Thank you. Ladies and gentlemen, we will now begin the question-and-answer session. Our first question will come from Peter Keith from Piper Sandler. Please go ahead.

Speaker 4

Hi. Thanks. Good morning, everyone. Great results here. I think you're kind of bucking the trend on overall demand while there are concerns around the economy and recession. Could you maybe just kind of frame up, as your business has been around for a while, how you guys have done in past economic downturns and any comparisons you might see to the current environment?

John Reed CEO

Sure, Peter, that's a great question. It's nice to hear from you. Yes, we have navigated several recessions over the past 30 years, and I'm pleased to say we've managed them effectively. Our strategy during these downturns has always been to focus on growing our business. We concentrated on developing new products that would truly engage our clients. This approach was more offensive compared to our competitors, who often pulled back and reduced marketing efforts. While we encountered some minor challenges during recessions, particularly during the Great Recession, we recovered well and did not experience significant sales declines. Once the economy began to improve, we saw substantial growth and increased our market share. Naturally, we managed expenses where necessary and adjusted our inventory, but our proactive approach proved successful every time, especially during recoveries from recessions.

Good morning, Peter. This is Dawn. To add a little more context to John's comments, in 2008, we had a positive comp of 2%. In 2009, we had a negative comp of 13%, and then came out strong in 2010 with a 20% comp growth. So to further elaborate on John's point, we're a different company today than we were in 2008 and 2009. In the long term, we view all expenses as variable, but we feel we're really well positioned with our balance sheet strength to weather the uncertainties that lie ahead for the next 6 to 12 months.

Speaker 4

Okay, that's helpful. And on the demand comp, again, it's kind of bucking the trend for everything we're hearing out there, even with premium home furnishings. You called out the two-year around at 94. I think if we were even looking on a geometric basis, it's even over 100. But we'd like to look at a lot of things on a three-year basis. Where's the demand comp on a three-year basis if you happen to have that in front of you?

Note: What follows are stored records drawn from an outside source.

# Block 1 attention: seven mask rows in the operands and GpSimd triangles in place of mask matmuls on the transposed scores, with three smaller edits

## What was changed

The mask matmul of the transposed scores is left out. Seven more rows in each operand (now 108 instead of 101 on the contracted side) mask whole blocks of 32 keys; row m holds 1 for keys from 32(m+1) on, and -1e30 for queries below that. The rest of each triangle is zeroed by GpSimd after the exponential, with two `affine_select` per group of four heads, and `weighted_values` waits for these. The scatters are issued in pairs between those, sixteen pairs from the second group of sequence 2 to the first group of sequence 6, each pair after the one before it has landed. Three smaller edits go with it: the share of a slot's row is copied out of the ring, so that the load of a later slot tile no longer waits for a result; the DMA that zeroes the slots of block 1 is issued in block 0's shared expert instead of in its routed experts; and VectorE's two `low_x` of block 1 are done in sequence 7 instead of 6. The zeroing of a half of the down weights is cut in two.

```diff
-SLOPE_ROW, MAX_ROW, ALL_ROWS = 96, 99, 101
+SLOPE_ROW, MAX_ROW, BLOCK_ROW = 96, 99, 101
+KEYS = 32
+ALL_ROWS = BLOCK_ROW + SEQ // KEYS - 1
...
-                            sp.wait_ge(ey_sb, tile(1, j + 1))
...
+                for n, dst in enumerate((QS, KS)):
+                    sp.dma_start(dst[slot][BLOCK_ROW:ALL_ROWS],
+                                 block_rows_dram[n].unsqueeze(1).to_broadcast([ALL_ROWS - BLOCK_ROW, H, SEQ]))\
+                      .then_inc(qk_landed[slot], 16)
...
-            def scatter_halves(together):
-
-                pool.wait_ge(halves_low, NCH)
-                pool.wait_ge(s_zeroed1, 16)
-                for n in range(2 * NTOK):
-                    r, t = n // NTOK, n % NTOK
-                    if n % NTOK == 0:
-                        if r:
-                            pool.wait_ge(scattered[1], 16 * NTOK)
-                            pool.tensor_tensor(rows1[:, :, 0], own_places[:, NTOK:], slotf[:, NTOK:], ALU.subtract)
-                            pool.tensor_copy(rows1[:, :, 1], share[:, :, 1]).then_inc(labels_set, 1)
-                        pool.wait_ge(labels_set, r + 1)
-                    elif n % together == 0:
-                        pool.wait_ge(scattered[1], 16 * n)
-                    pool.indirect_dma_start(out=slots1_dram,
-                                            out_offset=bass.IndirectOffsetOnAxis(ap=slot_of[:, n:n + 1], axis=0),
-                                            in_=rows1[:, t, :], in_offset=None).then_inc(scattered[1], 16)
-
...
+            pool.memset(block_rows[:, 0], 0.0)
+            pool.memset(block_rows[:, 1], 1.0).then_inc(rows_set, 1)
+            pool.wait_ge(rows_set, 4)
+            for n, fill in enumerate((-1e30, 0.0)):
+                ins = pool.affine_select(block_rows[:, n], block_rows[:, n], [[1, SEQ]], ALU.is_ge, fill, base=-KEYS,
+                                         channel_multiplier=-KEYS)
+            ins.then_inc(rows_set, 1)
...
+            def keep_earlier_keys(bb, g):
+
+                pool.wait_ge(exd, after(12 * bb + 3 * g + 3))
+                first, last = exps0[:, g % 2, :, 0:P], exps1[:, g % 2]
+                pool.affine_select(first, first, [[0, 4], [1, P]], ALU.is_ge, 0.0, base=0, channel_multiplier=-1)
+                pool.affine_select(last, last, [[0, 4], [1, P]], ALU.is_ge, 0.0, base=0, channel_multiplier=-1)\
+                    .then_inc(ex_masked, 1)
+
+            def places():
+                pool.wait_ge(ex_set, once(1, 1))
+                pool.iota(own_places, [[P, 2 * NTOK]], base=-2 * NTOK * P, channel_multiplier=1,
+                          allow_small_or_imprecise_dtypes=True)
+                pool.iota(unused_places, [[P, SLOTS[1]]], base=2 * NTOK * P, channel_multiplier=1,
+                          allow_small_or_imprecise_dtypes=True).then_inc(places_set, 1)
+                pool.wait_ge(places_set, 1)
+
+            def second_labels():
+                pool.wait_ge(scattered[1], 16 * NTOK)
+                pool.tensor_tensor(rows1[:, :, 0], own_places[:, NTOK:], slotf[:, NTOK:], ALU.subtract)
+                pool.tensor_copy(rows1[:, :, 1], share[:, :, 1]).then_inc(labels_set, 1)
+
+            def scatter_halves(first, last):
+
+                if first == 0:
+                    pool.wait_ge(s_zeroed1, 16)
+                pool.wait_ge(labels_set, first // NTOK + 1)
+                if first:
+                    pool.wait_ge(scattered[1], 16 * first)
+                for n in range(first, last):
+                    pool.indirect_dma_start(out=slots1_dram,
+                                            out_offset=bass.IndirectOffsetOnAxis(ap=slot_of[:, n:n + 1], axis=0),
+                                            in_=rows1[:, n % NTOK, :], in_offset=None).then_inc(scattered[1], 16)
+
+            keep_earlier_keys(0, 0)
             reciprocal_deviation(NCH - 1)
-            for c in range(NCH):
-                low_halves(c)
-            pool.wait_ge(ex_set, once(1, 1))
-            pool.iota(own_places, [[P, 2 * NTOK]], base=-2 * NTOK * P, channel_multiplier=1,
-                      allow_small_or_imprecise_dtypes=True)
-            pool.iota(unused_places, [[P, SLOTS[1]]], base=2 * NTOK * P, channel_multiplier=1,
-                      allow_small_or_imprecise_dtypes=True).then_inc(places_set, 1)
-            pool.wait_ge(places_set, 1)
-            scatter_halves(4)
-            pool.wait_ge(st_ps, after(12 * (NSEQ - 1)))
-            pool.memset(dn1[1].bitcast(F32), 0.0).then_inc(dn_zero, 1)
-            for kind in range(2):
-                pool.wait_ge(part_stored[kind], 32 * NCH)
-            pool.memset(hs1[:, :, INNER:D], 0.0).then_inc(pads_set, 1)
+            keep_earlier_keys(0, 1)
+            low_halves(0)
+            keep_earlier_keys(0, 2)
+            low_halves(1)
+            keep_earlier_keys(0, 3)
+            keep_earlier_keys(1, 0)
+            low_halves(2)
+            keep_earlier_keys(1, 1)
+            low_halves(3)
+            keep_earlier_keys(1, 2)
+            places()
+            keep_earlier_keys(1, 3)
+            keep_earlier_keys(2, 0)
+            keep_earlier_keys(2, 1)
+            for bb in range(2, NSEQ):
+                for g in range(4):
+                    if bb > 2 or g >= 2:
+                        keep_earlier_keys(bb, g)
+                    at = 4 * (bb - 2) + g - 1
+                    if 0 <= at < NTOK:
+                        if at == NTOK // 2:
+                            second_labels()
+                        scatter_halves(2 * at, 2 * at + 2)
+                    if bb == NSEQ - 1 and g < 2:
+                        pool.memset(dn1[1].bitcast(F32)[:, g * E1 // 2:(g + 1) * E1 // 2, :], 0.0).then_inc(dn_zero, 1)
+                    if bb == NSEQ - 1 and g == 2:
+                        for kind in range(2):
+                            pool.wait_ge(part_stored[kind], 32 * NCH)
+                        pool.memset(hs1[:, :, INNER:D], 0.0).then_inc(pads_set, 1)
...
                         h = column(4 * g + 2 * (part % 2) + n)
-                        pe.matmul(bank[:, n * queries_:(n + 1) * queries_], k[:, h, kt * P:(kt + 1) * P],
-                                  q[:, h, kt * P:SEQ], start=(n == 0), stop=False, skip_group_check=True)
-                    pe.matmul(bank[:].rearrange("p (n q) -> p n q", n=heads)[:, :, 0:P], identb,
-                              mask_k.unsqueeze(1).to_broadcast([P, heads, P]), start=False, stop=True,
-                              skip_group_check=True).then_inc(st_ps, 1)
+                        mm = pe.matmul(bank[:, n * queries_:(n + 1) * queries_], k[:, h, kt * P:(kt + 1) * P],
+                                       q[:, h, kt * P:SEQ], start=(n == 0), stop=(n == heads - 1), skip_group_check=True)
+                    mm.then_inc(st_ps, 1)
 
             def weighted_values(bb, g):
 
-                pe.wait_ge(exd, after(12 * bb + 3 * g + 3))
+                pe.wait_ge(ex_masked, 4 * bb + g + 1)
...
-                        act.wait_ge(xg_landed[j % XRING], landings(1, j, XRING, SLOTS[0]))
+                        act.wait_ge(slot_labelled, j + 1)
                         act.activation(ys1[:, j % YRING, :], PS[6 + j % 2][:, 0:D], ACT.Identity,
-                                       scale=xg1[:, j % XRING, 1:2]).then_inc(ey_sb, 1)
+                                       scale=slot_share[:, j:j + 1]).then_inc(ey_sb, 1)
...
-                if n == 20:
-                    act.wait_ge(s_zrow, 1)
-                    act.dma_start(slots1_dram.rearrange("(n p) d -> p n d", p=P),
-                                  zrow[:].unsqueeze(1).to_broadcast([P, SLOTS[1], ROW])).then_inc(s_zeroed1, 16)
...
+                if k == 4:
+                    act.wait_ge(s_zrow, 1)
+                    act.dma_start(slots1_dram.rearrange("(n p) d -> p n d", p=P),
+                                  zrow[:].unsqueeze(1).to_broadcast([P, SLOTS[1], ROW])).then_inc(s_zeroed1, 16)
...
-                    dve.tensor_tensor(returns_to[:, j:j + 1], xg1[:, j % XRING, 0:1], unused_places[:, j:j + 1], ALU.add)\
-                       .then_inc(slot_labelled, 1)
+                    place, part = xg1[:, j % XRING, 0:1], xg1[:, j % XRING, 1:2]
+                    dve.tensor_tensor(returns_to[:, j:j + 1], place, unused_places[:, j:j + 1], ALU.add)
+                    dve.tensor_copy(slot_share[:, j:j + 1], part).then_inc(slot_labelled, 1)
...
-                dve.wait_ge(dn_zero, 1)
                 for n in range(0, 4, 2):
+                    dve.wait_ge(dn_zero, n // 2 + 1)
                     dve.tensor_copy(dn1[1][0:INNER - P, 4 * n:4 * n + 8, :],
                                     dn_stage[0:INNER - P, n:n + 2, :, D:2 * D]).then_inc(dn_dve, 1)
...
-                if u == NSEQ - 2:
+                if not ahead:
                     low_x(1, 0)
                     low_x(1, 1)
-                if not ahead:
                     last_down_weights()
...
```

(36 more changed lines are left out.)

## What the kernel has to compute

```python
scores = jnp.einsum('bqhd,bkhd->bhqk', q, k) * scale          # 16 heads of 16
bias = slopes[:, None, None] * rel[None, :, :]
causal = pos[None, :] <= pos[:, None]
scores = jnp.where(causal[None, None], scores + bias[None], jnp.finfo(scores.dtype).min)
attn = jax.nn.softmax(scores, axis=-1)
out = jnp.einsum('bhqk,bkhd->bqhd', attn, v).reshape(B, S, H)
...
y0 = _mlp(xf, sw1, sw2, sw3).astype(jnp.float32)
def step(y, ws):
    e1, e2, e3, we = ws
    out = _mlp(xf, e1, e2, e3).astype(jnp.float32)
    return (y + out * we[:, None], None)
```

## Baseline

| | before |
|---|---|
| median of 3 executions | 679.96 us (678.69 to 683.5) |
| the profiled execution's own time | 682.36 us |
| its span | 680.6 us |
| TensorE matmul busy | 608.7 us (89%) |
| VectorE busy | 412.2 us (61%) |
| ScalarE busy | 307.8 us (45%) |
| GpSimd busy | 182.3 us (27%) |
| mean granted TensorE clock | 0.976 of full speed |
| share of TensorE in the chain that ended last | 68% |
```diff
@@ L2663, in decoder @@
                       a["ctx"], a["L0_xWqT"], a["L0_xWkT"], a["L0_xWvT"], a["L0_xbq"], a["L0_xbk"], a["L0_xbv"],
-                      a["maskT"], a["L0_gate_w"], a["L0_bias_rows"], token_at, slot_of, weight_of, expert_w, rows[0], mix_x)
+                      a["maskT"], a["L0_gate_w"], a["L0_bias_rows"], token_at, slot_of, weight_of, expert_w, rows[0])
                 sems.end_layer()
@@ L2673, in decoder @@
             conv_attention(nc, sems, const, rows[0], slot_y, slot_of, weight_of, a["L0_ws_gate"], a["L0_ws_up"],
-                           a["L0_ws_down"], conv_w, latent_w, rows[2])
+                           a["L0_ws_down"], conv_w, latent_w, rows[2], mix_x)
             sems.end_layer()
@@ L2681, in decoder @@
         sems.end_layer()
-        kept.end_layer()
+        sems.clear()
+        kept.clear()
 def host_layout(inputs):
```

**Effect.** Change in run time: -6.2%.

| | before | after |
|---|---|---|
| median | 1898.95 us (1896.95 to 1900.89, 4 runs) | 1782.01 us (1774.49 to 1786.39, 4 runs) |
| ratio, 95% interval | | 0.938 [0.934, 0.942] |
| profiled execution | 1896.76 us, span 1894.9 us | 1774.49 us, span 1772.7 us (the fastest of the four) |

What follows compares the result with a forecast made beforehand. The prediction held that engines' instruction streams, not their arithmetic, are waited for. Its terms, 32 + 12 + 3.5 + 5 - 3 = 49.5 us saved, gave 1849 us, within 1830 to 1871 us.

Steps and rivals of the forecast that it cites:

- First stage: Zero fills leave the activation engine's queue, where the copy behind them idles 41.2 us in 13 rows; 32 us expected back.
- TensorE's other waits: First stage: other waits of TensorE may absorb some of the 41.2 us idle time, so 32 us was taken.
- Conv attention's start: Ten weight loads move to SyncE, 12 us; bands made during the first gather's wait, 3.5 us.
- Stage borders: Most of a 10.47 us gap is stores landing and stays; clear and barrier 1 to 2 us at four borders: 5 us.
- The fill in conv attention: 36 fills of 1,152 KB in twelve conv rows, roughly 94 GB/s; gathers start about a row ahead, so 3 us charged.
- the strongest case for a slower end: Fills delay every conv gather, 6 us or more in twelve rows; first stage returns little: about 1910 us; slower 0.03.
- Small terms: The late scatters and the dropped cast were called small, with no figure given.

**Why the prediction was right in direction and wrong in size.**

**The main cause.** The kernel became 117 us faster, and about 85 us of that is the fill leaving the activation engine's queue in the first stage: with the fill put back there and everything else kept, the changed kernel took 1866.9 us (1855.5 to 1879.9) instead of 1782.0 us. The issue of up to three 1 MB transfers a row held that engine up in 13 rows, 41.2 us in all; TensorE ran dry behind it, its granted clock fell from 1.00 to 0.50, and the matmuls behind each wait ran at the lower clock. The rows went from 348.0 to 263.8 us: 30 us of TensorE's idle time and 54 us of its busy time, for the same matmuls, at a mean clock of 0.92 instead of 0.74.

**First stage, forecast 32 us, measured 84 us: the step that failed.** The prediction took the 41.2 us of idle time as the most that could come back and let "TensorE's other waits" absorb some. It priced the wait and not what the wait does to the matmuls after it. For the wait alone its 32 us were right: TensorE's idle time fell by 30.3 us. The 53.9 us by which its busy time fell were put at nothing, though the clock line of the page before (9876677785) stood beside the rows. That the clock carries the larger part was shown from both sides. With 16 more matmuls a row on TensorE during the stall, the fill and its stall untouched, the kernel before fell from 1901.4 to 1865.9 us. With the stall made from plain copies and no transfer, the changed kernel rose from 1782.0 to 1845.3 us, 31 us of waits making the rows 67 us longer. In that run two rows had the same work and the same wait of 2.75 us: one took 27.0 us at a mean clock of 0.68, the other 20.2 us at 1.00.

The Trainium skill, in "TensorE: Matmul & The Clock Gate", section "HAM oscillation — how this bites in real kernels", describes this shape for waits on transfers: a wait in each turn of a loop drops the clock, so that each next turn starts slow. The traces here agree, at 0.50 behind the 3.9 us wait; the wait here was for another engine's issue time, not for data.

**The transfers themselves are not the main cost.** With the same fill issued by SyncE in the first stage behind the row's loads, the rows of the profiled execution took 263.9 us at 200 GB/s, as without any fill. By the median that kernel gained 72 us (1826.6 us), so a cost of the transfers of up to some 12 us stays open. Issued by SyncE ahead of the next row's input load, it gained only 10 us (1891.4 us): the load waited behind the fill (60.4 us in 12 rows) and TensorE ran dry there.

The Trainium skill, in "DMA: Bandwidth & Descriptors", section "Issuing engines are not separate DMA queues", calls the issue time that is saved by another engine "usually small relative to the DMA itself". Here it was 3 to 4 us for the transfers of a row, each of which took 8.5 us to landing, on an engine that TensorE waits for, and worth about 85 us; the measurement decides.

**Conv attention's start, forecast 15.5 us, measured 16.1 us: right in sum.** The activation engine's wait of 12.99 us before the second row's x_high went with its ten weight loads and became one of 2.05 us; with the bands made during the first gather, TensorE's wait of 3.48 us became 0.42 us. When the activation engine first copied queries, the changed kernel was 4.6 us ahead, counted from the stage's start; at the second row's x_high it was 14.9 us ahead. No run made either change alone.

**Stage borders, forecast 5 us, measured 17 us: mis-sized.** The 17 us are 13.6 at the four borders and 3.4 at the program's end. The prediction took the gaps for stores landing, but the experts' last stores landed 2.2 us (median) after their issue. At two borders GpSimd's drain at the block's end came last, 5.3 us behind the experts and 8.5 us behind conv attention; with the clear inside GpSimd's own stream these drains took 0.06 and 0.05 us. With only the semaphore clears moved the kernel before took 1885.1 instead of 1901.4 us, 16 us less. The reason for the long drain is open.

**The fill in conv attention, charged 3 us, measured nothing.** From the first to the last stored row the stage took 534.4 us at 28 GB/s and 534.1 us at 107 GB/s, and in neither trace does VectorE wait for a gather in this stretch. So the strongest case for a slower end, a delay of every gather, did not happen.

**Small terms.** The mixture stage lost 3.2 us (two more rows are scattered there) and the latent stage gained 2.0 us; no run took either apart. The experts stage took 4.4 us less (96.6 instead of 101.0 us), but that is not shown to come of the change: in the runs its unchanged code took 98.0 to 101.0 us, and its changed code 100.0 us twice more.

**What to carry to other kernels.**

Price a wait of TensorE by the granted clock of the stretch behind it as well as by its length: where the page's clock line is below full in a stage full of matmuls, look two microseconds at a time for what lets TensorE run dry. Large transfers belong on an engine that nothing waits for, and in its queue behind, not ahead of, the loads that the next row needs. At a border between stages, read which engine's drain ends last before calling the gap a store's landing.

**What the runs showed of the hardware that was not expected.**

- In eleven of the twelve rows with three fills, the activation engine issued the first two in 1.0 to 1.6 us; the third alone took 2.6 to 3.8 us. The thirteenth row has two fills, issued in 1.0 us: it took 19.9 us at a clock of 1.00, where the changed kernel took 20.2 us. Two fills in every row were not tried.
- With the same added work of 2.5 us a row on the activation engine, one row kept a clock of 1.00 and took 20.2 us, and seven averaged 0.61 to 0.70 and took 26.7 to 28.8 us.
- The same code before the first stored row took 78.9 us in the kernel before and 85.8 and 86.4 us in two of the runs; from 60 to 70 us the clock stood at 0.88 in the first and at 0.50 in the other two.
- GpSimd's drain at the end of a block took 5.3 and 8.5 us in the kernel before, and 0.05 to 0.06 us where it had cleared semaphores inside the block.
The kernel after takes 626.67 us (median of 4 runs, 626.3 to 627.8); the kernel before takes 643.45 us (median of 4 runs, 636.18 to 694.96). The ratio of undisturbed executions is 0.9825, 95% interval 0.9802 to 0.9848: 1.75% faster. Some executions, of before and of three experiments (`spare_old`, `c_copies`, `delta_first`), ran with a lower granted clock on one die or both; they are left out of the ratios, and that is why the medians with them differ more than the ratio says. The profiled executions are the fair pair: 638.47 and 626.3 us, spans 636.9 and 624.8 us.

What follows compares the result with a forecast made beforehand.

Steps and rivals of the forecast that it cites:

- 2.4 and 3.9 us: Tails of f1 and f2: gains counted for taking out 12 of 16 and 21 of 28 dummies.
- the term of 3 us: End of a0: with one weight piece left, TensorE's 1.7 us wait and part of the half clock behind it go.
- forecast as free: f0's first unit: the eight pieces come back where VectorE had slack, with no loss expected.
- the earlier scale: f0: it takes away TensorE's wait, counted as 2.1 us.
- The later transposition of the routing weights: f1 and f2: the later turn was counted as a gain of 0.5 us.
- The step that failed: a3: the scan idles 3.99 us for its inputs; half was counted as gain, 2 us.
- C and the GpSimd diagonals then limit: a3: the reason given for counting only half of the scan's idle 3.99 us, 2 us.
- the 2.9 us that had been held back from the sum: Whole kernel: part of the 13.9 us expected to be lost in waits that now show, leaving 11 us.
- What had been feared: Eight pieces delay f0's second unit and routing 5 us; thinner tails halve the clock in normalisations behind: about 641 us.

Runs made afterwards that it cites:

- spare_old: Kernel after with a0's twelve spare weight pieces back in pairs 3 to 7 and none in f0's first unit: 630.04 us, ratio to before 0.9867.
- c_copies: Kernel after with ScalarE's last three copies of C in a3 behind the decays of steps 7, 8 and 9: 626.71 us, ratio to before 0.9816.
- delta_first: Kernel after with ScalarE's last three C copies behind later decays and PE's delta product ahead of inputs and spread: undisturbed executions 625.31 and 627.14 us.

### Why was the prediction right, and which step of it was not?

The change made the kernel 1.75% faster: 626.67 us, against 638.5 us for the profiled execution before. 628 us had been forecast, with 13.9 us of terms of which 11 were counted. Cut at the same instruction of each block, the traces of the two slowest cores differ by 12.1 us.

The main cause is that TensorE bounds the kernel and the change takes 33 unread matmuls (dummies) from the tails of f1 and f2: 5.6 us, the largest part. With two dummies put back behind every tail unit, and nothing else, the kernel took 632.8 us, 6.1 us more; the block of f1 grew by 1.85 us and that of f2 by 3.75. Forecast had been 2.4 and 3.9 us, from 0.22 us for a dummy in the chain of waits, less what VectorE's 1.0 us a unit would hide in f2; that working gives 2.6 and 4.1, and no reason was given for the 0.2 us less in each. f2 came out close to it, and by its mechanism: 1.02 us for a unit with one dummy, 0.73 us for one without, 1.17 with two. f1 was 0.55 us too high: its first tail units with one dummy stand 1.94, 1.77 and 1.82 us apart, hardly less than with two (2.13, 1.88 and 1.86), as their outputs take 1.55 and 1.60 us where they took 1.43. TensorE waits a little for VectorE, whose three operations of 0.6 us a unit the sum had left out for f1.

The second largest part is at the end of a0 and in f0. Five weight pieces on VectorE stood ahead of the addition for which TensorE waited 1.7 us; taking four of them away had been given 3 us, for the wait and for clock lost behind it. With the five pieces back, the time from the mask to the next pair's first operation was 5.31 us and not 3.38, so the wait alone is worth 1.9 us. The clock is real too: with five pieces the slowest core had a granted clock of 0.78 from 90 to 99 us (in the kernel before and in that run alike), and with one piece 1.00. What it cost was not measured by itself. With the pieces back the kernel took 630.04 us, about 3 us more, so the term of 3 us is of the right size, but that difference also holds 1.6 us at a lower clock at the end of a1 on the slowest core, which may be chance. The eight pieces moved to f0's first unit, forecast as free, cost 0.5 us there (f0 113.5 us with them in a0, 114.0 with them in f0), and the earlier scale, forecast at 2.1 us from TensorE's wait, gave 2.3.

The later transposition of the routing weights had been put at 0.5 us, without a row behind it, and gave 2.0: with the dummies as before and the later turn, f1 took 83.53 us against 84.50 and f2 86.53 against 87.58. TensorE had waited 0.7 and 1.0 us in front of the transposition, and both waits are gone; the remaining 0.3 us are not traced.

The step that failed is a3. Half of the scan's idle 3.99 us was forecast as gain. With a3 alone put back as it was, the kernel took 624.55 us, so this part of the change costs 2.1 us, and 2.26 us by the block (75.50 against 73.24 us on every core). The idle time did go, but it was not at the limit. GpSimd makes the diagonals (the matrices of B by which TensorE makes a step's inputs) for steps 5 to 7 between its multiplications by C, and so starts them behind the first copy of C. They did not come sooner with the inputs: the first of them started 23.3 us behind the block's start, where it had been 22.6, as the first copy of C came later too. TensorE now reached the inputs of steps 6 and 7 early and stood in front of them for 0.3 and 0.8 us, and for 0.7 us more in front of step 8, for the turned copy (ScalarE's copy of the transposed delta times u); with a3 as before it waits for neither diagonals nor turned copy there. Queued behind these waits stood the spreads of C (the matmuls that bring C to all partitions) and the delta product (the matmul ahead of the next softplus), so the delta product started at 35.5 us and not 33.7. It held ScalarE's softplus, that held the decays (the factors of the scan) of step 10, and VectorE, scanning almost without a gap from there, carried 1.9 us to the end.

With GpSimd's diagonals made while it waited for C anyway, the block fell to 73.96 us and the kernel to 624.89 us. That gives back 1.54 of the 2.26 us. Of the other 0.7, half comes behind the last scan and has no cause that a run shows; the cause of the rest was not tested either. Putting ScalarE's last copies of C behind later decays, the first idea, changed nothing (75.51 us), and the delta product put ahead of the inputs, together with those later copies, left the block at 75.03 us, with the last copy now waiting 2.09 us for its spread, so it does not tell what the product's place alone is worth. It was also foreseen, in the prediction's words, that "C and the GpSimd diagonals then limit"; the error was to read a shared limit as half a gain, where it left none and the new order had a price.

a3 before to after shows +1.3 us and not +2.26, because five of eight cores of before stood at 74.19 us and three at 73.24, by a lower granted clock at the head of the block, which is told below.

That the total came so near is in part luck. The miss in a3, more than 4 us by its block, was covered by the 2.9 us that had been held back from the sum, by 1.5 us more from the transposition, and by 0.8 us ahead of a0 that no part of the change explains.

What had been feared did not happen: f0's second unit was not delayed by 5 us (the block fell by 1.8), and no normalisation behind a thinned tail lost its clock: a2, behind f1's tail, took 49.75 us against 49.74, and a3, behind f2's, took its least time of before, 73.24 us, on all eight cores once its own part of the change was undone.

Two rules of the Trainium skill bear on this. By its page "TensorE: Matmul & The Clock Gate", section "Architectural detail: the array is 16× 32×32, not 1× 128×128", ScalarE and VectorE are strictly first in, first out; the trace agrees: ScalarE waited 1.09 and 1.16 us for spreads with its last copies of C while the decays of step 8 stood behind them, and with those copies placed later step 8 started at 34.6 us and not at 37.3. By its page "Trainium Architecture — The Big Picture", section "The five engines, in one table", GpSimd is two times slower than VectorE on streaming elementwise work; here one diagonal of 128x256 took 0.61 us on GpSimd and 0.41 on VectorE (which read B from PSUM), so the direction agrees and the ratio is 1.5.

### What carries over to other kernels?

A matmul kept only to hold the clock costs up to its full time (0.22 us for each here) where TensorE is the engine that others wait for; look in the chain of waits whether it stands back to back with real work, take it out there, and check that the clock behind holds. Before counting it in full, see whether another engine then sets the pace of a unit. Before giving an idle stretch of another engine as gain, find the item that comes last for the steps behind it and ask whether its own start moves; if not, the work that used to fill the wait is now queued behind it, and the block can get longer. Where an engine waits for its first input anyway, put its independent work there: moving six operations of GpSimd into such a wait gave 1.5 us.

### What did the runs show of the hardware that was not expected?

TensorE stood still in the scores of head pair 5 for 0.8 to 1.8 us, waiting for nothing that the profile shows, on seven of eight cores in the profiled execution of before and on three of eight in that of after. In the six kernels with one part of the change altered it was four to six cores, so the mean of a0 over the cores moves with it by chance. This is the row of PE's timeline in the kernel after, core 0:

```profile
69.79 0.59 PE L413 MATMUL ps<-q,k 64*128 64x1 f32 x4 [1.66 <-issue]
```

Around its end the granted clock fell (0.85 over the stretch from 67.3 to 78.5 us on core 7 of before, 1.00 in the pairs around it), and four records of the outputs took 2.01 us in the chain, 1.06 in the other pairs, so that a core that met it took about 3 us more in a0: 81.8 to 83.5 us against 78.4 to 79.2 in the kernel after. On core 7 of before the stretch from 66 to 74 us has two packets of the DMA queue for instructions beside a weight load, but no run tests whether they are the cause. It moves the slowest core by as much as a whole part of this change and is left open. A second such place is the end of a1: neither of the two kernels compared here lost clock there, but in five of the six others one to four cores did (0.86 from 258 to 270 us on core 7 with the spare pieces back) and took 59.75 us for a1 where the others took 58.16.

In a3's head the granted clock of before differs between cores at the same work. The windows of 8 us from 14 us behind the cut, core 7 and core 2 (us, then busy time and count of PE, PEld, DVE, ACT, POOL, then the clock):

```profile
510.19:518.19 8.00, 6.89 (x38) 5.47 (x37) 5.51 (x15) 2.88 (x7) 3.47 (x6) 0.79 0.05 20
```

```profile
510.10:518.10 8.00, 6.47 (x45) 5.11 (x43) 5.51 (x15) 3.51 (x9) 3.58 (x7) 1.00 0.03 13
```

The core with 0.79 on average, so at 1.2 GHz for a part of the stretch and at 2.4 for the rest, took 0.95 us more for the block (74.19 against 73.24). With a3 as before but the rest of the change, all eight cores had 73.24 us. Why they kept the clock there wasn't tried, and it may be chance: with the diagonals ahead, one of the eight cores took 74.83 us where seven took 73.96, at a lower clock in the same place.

On a demand comparison basis, the two-year figure is 95.4, and the three-year comparison is 90.7. For revenue comparison, the three-year figure is 116.9%.

Speaker 4

Okay. Thanks so much and good luck.

Thanks, Peter.

John Reed CEO

Thanks, Peter.

Operator

Thank you. Our next question is from the line of Curtis Nagle from Bank of America. Please go ahead.

Speaker 5

Great. Thanks very much for taking the question. So maybe one just in terms of what you guys are seeing from a supply chain and cost perspective. It didn't sound like that was something that was like a material tailwind. The context of pretty strong gross margins, but better than expected. But I would love to just hear kind of how that's trending and where things are relative to prior expectations for the rest of the year?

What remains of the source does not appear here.